Paint the Van, Man!

I’ve seen Art Cars in print, on film, and in person, find them inspiring and have always admired their individual beauty. Since we began reducing our carbon imprint by living without a car 3 years ago, I’ve not really had a canvas on which to experiment in that direction, and I’ve had so many other things to keep me busy that I didn’t notice any lack. But it has always been in the back of my mind to paint a vehicle of some sort. The Partridge Family bus was colorful, but didn’t really flow–sure was a nice big canvas though!

So this summer when I received a phone call from a cheerful-voiced lady named Charlie, who’d been told I might know someone that could paint flowers on a camper, I was intrigued. I told her I can paint, but had no experience with painting on metal, or with automotive paints, and very limited air brush experience. I do have a lot of hand painting and design experience, and that’s what she wanted. She was providing her nephew and his friends with an older  camper in which to make a documentary about camping out and traveling in the west, and wanted it to be eye catching, and pretty, not just another old camper.  She would like flowers…we talked a while and she was happy to leave me to do something “colorful, with flowers, but not just a ’60s op-art daisy.” Best of all, she was fine with my doing it by hand and having it be a learning experience. The finish of the camper was already not pristine, and would surely be improved.

After a little research, Charlie sent me the set of 1-shot enamels with black, white, red, yellow and blue, plus a lime green, copper and gold. The range of color in 1-shots is great; the colors are bright and bold, easily mixed, are very glossy in the final finish and dried fast in Colorado. They clean up with mineral spirits, and worked best for me applied with sponge applicators instead of brushes. The sponges are not worth cleaning at less than 4o cents each; the mineral spirits was for the occasional drips. It REALLY helps to mask off everything below the painting area! Drop cloths and paper can be taped to the metal and help avoid getting paint where you don’t want it when painting the sides. I did this all outdoors in my driveway and still noticed the fumes, so I’d have to say work in great ventilation and in short periods of time, or wear a ventilator. Gorgeous finish quite often does equal seriously stinky.

I started with a paper design and cut some stencils. After finding the arrangement I liked, I drew around the stencils with a black sharpie marker. Then I applied Rustoleum primer. Although the 1-shot primer might be better, I didn’t have access to that, and research on line seemed I would be OK for our non-museum quality purposes. I had a short timeline, and shopped local. amazon’s price is better–but sometimes having it that day is worth a lot. I also like to shop local when I can. I really liked the primer color, and would have kept it as the basis for mehndi style (henna) designs, but Charlie said color, so color she got!

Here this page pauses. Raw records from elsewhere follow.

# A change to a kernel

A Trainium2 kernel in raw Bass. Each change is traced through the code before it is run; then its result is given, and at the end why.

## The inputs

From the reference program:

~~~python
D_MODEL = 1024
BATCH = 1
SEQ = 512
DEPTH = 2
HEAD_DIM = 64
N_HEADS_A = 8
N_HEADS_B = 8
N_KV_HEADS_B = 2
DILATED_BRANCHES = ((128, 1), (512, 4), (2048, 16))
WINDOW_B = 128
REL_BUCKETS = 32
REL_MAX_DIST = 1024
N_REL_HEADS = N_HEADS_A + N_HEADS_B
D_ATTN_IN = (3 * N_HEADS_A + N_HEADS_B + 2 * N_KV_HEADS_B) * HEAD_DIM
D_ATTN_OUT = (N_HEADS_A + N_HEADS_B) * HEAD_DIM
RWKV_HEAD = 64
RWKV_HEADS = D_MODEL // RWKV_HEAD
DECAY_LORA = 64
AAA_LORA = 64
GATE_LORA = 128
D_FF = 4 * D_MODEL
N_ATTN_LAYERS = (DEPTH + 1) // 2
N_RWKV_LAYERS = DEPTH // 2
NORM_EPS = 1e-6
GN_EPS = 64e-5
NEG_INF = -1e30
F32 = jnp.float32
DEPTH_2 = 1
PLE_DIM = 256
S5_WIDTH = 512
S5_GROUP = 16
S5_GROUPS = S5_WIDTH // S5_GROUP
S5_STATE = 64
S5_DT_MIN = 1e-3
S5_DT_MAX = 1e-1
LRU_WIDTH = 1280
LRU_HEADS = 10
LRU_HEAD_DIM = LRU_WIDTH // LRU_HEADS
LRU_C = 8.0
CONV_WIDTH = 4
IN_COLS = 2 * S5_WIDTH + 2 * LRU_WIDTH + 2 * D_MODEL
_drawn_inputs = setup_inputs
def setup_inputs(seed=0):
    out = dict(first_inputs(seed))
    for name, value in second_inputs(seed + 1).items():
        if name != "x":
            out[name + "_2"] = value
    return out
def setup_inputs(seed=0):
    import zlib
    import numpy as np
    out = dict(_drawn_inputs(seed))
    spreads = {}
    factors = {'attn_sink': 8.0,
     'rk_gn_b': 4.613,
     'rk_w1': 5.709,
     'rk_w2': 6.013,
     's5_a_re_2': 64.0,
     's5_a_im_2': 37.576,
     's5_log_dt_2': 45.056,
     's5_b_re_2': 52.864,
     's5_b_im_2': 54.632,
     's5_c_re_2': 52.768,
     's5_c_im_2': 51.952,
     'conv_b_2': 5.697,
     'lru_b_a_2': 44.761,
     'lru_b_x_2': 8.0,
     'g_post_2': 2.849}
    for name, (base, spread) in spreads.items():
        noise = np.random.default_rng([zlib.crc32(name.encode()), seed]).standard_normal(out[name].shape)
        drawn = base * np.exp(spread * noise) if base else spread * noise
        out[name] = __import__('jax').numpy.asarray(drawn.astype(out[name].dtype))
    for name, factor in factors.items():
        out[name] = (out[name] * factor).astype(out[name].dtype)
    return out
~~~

After 24 hours of drying, I applied the 1-shot enamels in the morning, before the sun got too hot, and then let it bake all day before applying the adjoining color areas the next day. It took several sessions, but I could have happily gone on and covered a lot more! However, we had travel booked, and so did the camper. I went on my way, and so did it–some day I hope to hear more and see the travel blog or video that documents where it goes from here on out.  Say “hi” from me, if you see it out there!